So, I tried a distributed input file with our legacy implementation, down to 10 
seconds.
I’ll try to figure out the CreateFromFile + DMView stuff.
Stefano, I can’t say whether it’s a regression or not, I’m just starting to 
interface DMPlex in our code to see if it’s a viable alternative.

Thanks,
Pierre

> On 28 Apr 2020, at 1:03 PM, Stefano Zampini <stefano.zamp...@gmail.com> wrote:
> 
> I think the slowdown in the second test (interpolate 0) is coming from the 
> fact that Plex has to compute the dual graph on the fly, see here 
> https://gitlab.com/petsc/petsc/-/blob/master/src/dm/impls/plex/plexpartition.c#L469
>  
> <https://gitlab.com/petsc/petsc/-/blob/master/src/dm/impls/plex/plexpartition.c#L469>.
> 
> Are you having a performance regression with DMPLEX on this second case, or 
> is it just the first time you noticed it?
> 
> Il giorno mar 28 apr 2020 alle ore 13:57 Matthew Knepley <knep...@gmail.com 
> <mailto:knep...@gmail.com>> ha scritto:
> On Tue, Apr 28, 2020 at 5:19 AM Pierre Jolivet <pierre.joli...@enseeiht.fr 
> <mailto:pierre.joli...@enseeiht.fr>> wrote:
>> On 14 Apr 2020, at 2:36 PM, Matthew Knepley <knep...@gmail.com 
>> <mailto:knep...@gmail.com>> wrote:
>> 
>> On Tue, Apr 14, 2020 at 6:36 AM Pierre Jolivet <pierre.joli...@enseeiht.fr 
>> <mailto:pierre.joli...@enseeiht.fr>> wrote:
>> Hello,
>> I’d like to call DMPlexInterpolate after DMPlexDistribute and not the other 
>> way around for performance reasons (please stop me here if this is 
>> equivalent).
>> When there is no overlap in DMPlexDistribute, it goes through fine.
>> If there is overlap, I run into an error.
>> Is this the expected behavior?
> 
> Sorry for taking so long to get back at this.
> I thought I got everything setup, but when looking at the performance, I’m 
> quite surprised.
> I rewound and looked at src/dm/impls/plex/tutorials/ex2.c by just adding the 
> DMPlexDistribute step. I guess this is equivalent to your steps #1 and #2.

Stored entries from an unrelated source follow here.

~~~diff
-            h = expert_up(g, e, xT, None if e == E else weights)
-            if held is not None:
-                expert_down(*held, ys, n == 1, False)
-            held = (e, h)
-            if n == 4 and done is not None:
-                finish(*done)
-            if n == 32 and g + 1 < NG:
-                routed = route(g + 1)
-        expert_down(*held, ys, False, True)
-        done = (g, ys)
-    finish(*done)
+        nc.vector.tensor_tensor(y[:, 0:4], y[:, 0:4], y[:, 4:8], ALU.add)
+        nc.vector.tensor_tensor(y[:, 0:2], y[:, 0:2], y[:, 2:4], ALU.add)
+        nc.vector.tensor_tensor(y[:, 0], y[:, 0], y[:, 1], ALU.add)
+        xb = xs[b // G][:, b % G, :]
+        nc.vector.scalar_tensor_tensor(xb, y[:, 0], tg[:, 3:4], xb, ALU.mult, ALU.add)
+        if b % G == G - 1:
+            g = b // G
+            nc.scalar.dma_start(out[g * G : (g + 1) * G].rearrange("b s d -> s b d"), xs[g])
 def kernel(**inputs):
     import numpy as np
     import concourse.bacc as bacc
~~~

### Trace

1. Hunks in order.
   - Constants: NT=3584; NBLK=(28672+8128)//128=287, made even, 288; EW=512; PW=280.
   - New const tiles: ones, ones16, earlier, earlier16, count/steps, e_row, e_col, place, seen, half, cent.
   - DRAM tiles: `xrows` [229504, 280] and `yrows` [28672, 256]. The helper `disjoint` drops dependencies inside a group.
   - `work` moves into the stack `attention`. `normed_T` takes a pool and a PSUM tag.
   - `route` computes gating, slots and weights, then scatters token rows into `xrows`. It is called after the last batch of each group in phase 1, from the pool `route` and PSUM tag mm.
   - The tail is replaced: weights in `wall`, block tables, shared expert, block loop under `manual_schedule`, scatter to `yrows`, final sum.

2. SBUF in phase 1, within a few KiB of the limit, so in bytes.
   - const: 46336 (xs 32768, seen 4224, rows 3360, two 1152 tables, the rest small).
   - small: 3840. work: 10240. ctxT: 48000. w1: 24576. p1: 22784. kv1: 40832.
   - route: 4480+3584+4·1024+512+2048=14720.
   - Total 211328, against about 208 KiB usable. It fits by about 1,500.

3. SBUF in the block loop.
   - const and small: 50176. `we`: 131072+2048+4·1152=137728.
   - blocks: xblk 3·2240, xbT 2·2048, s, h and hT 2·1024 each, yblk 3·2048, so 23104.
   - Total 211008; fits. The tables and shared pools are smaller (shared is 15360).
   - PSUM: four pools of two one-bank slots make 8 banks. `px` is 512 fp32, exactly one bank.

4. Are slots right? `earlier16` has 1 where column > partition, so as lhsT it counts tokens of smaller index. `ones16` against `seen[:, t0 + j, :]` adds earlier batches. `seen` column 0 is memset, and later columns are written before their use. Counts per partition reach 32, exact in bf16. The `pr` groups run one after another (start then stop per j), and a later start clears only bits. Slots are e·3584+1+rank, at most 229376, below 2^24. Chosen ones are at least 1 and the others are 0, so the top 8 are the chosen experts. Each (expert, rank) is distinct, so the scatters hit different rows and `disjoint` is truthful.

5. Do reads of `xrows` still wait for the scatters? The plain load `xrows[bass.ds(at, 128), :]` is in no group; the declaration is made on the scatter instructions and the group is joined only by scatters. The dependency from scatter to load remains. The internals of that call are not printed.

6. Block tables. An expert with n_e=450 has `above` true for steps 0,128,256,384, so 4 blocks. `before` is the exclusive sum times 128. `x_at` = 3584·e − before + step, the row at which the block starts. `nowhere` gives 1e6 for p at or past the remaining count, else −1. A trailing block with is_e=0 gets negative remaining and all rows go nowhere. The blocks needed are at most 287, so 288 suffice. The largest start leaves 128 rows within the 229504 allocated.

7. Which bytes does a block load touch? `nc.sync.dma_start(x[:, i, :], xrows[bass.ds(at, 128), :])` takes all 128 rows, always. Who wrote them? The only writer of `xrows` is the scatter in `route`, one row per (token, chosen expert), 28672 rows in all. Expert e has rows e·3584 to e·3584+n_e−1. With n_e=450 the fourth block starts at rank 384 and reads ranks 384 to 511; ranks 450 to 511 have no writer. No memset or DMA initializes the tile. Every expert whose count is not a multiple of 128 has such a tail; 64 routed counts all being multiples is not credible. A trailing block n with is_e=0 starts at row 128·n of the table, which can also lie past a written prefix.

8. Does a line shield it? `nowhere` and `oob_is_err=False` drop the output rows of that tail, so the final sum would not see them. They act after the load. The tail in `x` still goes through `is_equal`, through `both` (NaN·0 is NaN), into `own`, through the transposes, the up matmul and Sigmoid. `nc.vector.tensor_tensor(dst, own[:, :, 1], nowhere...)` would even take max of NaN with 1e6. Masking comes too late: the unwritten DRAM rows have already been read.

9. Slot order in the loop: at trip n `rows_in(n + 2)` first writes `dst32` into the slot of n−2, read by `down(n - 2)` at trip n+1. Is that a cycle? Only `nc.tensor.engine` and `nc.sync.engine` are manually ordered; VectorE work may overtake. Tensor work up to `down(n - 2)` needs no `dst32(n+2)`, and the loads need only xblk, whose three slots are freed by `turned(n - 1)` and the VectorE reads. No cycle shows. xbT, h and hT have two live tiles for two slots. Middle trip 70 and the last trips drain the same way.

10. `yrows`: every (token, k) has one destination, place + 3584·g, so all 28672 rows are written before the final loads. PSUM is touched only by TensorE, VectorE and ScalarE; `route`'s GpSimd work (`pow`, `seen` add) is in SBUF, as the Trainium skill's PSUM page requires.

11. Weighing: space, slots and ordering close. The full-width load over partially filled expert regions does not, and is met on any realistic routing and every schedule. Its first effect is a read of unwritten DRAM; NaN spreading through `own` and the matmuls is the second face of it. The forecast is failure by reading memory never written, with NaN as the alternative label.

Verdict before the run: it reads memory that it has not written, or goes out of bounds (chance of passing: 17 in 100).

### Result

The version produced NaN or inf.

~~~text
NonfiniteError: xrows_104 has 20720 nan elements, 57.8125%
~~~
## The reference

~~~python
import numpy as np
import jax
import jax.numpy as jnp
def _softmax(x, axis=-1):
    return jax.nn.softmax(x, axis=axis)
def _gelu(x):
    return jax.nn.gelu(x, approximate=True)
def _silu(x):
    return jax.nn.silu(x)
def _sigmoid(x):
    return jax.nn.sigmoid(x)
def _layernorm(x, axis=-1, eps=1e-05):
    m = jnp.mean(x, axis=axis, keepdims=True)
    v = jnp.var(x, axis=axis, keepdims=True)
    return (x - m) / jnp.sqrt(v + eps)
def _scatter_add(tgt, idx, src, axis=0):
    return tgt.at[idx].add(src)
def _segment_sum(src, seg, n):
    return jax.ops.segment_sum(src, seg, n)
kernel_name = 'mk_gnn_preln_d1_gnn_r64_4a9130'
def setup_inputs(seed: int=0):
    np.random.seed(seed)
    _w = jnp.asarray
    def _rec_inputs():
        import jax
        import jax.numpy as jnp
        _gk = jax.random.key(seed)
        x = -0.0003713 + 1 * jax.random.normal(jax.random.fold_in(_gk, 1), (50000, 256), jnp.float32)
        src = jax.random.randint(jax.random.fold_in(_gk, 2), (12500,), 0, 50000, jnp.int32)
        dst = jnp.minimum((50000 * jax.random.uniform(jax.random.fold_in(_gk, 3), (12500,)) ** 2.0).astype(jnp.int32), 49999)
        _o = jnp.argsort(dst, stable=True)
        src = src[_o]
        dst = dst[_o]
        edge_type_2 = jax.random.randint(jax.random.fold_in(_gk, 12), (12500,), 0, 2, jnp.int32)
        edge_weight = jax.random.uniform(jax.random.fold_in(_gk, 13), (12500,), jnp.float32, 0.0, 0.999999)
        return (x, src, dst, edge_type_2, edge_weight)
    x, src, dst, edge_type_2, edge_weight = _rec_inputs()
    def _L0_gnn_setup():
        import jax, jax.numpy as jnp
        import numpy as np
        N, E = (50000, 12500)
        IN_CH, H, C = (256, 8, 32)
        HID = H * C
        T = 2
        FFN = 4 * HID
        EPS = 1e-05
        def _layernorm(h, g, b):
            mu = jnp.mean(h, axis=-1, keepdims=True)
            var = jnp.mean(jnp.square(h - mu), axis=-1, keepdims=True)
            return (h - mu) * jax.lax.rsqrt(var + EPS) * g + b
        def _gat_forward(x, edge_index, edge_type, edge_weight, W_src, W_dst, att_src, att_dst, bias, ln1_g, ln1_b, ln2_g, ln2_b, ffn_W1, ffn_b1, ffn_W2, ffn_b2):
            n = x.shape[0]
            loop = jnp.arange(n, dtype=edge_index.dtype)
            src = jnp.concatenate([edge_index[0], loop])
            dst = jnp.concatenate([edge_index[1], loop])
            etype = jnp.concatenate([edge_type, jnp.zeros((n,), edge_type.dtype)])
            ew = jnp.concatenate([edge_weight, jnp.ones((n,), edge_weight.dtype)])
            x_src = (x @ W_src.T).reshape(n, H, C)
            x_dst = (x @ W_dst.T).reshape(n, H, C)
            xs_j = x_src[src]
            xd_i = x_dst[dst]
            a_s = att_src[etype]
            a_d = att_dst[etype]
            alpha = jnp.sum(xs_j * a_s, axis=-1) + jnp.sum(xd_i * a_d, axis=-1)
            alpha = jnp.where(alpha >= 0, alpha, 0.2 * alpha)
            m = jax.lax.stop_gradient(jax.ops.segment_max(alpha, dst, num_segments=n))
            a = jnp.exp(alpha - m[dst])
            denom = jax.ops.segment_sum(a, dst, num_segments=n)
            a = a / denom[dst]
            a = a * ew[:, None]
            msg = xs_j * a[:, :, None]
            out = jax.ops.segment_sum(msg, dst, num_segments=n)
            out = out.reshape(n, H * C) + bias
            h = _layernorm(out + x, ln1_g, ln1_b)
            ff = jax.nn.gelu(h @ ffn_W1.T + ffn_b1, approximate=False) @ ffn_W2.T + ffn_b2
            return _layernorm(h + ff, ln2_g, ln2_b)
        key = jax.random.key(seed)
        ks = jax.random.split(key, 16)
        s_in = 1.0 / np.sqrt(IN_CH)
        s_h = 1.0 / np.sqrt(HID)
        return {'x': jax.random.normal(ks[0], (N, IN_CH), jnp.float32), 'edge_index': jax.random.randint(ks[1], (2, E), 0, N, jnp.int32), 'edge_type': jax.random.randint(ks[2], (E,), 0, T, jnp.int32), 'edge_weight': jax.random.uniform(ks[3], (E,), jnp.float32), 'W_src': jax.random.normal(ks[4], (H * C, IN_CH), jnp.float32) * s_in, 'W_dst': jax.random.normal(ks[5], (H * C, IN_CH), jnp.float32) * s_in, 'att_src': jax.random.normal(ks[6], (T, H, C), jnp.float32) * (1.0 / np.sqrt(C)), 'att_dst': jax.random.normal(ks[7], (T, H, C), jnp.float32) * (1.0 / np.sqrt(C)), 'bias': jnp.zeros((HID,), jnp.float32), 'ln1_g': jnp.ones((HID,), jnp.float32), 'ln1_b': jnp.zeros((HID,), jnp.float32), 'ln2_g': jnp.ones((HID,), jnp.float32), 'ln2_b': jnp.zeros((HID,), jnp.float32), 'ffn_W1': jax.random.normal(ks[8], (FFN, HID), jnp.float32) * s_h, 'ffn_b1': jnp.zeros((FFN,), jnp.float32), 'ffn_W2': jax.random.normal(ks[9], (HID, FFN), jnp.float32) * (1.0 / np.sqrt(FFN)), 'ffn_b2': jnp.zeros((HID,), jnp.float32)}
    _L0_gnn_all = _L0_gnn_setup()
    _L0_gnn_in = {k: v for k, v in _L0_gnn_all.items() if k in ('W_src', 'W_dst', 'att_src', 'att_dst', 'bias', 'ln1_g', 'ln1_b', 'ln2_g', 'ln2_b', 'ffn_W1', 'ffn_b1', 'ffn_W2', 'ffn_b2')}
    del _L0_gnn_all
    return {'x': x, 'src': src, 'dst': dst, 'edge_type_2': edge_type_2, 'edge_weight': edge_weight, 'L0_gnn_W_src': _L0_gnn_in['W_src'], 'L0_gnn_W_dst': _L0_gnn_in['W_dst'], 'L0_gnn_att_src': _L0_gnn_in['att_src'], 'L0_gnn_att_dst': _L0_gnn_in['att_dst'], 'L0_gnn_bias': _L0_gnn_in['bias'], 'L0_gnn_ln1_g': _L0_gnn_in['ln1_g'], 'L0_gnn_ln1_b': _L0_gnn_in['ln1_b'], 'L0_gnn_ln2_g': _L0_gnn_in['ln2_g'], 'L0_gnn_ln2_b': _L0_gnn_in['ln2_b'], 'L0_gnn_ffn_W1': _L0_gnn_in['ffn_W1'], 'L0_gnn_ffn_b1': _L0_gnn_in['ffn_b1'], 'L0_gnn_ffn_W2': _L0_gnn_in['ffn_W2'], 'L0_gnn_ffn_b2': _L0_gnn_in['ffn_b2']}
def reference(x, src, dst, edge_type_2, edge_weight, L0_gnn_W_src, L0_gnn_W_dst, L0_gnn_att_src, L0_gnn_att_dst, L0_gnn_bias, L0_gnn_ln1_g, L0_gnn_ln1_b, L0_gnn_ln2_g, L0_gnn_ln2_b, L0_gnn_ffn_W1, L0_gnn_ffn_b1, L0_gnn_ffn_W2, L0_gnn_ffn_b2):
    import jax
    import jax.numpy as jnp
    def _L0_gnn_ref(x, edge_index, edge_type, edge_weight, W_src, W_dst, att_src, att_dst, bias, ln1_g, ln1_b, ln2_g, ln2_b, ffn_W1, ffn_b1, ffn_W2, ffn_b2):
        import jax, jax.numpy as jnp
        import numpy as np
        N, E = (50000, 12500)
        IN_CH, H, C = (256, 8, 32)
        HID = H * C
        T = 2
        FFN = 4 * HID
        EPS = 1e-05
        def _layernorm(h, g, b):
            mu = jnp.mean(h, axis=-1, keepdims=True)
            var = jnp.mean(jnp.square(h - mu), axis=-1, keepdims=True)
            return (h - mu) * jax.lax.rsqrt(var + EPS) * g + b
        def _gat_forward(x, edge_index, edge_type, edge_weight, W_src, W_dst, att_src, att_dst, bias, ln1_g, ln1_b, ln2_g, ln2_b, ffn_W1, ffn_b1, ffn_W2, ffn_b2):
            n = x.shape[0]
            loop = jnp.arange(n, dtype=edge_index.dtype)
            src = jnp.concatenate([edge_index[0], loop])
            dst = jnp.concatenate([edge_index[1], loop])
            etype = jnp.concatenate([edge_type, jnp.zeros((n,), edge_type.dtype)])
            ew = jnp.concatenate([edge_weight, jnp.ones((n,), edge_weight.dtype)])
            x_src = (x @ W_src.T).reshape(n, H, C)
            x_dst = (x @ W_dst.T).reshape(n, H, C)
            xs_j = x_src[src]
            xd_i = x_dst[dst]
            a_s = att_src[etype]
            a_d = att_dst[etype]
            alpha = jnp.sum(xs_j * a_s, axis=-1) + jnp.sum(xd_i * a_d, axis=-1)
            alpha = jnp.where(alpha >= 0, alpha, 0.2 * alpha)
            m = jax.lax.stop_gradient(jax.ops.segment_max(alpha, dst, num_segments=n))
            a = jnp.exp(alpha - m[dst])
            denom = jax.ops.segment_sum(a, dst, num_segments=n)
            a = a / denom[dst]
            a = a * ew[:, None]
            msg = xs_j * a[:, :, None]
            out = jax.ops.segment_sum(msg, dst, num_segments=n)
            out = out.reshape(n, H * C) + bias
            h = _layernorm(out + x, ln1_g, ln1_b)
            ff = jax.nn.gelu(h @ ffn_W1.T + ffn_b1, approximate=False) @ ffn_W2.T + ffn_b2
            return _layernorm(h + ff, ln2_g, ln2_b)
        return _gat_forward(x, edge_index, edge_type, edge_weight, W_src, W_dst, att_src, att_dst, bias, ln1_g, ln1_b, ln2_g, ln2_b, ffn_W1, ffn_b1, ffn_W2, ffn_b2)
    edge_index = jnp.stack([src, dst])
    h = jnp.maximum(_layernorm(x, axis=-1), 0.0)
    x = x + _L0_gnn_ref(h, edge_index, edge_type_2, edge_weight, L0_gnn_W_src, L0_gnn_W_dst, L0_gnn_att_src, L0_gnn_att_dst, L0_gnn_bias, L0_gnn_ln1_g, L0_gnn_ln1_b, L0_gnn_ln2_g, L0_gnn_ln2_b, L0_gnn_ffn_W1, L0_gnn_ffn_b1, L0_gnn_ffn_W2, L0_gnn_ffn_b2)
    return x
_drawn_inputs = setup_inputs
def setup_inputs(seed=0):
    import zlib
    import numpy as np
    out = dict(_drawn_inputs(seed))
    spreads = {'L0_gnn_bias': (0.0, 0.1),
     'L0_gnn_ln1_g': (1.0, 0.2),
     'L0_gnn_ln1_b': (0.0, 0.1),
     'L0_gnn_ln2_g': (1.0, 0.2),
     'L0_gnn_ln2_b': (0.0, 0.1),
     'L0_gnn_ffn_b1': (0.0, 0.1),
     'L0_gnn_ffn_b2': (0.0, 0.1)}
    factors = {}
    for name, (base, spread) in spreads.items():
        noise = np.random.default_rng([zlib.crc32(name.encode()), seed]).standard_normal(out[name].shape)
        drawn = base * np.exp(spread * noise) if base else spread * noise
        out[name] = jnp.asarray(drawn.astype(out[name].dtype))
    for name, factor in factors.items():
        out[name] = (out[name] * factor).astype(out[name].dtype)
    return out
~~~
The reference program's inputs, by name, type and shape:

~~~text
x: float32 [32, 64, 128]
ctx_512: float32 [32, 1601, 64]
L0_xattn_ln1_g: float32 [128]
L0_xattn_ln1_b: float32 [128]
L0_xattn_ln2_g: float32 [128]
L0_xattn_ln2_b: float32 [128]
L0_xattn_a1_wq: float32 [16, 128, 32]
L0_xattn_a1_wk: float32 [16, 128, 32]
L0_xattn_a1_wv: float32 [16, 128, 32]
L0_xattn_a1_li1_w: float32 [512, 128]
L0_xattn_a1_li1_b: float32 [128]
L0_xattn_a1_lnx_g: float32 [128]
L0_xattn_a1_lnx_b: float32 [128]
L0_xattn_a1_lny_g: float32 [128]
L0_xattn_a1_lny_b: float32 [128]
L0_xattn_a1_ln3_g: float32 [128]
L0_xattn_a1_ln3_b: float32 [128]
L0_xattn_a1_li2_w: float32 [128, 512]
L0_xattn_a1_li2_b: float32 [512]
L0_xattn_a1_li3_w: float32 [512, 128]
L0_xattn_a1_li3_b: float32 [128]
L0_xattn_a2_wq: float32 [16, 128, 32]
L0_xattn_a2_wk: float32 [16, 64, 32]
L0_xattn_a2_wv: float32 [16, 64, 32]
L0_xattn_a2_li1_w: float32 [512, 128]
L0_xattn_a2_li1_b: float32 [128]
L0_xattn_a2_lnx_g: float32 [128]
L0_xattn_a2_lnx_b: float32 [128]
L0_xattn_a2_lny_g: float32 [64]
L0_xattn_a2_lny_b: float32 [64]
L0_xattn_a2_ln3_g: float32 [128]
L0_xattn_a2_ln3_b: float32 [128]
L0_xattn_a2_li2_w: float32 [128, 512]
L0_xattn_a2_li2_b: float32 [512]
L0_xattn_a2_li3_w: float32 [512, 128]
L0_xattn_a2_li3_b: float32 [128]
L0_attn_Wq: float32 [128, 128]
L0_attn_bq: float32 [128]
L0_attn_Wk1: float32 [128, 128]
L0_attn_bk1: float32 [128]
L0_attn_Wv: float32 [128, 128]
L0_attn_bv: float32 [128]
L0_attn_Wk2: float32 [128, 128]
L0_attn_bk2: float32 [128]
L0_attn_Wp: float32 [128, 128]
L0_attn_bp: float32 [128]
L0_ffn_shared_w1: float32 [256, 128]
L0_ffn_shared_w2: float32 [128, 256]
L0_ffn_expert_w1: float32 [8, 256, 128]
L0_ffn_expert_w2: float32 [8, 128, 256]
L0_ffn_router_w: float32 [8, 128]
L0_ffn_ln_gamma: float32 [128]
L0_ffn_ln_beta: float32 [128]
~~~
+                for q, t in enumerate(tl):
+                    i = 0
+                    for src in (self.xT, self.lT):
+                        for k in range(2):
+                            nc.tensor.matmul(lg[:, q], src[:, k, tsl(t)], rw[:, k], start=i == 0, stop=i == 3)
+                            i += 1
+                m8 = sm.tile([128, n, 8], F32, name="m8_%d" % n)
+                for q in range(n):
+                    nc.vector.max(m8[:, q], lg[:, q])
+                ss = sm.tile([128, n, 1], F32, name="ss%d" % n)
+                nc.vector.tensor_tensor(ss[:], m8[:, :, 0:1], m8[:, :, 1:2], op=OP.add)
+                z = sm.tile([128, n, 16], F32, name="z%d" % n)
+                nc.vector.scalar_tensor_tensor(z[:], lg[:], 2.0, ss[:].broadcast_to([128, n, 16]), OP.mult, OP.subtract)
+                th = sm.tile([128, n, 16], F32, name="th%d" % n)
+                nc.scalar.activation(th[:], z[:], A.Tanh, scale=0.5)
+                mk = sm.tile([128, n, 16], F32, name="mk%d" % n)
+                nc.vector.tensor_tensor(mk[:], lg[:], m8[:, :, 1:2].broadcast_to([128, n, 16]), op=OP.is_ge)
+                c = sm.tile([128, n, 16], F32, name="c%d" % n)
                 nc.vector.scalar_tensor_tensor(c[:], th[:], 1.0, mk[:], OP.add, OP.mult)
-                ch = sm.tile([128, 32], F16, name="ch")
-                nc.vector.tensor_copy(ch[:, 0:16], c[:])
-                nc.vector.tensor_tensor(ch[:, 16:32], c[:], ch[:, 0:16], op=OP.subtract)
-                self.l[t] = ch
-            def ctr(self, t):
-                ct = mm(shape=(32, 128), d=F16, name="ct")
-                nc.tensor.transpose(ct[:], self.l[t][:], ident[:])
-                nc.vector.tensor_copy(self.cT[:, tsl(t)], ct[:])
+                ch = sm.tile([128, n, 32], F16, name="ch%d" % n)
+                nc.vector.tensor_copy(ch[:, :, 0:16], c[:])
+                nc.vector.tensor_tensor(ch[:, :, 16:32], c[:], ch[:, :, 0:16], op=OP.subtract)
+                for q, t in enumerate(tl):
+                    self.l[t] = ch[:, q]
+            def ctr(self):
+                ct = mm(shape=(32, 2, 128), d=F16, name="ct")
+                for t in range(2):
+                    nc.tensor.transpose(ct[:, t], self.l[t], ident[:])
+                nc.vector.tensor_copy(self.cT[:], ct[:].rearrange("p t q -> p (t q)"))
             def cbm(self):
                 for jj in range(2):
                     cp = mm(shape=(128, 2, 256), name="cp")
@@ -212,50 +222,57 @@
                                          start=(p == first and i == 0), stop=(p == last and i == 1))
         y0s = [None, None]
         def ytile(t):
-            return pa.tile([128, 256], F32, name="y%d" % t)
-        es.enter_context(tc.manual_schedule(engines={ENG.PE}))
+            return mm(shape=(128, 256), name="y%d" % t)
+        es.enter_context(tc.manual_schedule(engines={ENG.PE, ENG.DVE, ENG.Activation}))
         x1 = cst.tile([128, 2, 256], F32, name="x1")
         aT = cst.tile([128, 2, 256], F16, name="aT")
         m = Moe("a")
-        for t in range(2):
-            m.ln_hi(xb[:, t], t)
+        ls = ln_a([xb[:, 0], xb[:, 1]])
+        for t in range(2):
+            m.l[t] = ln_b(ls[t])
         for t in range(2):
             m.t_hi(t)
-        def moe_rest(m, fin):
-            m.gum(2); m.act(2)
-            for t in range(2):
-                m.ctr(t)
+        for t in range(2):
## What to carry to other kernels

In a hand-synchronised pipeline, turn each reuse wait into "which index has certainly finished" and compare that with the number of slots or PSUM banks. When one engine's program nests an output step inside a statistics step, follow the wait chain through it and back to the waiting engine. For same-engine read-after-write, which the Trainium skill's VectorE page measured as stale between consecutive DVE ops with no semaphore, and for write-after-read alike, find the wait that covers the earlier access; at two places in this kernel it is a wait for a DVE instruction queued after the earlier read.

> diff --git a/src/dm/impls/plex/tutorials/ex2.c 
> b/src/dm/impls/plex/tutorials/ex2.c
> index a069d922b2..5e5c4fb584 100644
> --- a/src/dm/impls/plex/tutorials/ex2.c
> +++ b/src/dm/impls/plex/tutorials/ex2.c
> @@ -65,2 +65,5 @@ static PetscErrorCode CreateMesh(MPI_Comm comm, AppCtx 
> *user, DM *dm)
>      ierr = DMPlexCreateFromFile(comm, user->filename, user->interpolate, 
> dm);CHKERRQ(ierr);
> +    DM dmParallel;
> +    ierr = DMPlexDistribute(*dm, 0, NULL, &dmParallel);CHKERRQ(ierr);
> +    ierr = DMDestroy(&dmParallel);CHKERRQ(ierr);
>    }
> 
> With a cube of 741000 nodes 4574068 elements.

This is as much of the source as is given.